John Hatfield, Colorado regional sales manager for Quad-Lock, was recently involved in a very challenging residential project in southwest Denver. The owner wanted the home built on a craggy section of bedrock that jutted from the hillside, which required the concrete to be poured with no footings.
“The contractor called it his arts-and-crafts project,” Hatfield. “You had to trim the panel to match the rock surface. It’s a pretty spectacular way to do it, actually.”
It’s also a pretty impossible way to do it using any building method other than ICFs.
“The only way he could build the house was if one corner of it hung over the rock,” Hatfield said. “So we had to clear a spot about 50 feet below that in the middle of the crag and put a mass in there. Then we had to freestand the ICF out of that corner from both directions to support the end of the house.”
Making the system work required the designers and the builders to position the ICFs with quite a bit of geometric precision.
“Basically, we had to get the whole corner supported to the concrete floor and then go up to there,” Hatfield said. “So we made a beam out of that without a footer – just hanging in the air – and as we were putting it in, we went across the rock and then down like a 45-degree slope of the rock to get down to the lowest corner of the garage, 22 feet below the surface.”
While it is certainly easier to stack and do pours with ICFs than with most other methods, those building with ICFs still need to know some distinctive nuances in order to complete the project with structural integrity.

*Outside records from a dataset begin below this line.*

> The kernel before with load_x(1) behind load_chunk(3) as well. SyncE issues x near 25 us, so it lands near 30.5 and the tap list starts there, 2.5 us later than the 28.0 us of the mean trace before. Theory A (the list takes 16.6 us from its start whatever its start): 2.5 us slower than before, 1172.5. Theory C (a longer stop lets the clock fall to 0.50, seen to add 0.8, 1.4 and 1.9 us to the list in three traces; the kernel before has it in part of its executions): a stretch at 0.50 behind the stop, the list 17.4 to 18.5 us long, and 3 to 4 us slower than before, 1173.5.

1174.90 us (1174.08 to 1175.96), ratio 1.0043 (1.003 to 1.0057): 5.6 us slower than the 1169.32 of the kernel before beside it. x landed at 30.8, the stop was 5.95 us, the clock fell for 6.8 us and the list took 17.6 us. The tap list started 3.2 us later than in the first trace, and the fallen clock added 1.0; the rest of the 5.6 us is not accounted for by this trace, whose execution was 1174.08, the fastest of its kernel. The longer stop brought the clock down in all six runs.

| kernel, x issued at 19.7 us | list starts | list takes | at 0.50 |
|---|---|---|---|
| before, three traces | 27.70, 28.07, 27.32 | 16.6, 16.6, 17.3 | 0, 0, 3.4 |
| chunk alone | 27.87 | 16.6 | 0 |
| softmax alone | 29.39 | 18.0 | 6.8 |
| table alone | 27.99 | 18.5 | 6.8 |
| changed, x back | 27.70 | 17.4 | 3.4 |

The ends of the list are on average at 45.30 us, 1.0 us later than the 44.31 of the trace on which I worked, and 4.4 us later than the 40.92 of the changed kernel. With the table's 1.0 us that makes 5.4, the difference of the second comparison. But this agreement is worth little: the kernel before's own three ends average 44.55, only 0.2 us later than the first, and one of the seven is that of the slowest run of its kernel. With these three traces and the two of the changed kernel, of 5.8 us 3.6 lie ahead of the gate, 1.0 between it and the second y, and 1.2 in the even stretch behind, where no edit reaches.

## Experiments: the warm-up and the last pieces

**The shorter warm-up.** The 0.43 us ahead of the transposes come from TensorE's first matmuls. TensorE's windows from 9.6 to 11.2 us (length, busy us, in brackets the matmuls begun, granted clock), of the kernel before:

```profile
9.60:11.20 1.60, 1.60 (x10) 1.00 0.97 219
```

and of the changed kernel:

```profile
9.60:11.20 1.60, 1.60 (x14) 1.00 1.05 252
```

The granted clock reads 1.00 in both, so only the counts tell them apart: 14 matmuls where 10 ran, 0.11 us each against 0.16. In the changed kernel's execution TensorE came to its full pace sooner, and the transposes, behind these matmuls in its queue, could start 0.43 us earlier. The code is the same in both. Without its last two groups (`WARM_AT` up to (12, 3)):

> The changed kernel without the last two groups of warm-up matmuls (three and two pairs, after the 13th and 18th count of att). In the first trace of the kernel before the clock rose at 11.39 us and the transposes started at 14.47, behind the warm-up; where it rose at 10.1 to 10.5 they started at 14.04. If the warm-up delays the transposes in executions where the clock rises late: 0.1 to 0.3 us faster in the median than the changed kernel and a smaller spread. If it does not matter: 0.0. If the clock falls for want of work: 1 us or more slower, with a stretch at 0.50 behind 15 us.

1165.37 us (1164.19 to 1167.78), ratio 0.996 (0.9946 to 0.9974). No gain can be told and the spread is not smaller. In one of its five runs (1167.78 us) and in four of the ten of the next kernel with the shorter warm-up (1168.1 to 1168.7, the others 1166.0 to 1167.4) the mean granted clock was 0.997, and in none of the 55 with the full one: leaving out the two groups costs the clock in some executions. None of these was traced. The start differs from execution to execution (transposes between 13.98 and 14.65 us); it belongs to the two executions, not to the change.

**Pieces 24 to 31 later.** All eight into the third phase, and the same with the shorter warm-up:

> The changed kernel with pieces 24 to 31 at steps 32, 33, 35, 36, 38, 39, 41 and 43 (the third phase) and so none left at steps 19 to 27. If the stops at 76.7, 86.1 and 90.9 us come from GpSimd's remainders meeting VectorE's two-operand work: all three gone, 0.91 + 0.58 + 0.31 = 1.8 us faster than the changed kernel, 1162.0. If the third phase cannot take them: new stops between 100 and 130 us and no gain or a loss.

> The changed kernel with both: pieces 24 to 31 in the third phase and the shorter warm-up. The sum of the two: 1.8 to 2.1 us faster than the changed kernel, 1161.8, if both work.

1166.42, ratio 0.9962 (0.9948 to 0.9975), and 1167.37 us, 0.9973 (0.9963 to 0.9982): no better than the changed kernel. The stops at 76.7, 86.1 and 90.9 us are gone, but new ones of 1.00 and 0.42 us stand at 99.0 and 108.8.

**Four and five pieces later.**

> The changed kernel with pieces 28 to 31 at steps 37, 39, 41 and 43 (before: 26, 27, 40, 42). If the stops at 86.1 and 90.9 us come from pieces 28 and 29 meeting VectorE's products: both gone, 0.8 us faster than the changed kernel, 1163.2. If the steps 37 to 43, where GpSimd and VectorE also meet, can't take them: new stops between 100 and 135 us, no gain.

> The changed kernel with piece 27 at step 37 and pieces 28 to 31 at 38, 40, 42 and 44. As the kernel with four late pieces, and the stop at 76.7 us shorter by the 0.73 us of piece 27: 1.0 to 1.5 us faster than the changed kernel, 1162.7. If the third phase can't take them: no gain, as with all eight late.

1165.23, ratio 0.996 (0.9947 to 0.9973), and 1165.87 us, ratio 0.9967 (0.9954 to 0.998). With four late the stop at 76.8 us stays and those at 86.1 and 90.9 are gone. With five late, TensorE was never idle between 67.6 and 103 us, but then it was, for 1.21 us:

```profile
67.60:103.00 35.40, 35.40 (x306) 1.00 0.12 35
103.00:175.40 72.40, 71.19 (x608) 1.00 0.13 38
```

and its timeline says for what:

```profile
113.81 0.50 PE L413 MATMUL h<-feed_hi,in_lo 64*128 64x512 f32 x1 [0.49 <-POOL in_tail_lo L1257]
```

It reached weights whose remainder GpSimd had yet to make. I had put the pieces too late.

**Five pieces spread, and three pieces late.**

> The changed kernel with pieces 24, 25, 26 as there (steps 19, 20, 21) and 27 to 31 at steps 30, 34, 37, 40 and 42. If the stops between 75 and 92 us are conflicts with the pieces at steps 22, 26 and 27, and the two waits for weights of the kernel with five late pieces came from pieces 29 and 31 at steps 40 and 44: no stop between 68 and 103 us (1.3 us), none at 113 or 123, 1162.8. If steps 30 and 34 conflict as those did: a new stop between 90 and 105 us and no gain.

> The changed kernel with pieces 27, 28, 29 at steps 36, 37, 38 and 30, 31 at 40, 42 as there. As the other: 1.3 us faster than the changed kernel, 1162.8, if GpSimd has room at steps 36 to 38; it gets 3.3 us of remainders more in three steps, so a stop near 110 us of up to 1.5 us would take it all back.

Concrete walls are heavy, of course, but if they are built on the right kind of foundation, the weight of the walls will not be an issue. Builders using ICFs should consult with a structural engineer who is familiar with the area’s soils.
Preventing bulges and blowouts is also important, but is rarely a problem if proper bracing and proper pouring techniques are used. ICFs are not identical; consult the form manufacturer for specific recommendations.
Maximizing energy-efficiency in an ICF house also requires some important steps, including the use of high-efficiency attic insulation, floor insulation and high-efficiency HVAC systems. Builders should resist the urge to use cheap products if they want their clients to get the energy-efficiency they’re expecting.
Of course, cost of materials is a factor in any job, and sometimes homeowners will balk at the higher cost of ICFs—typically less than $4 per square foot.
Most often, though, ICF manufacturers say homeowners are the ones asking – and sometimes arm-twisting – builders about ICFs because they’ve educated themselves about the likely long-term
The easier and often quicker construction process may serve as another incentive. In the still simmering debate between the cost and newness of ICFs vs. the strength and energy savings – the ease of use just might be the tiebreaker.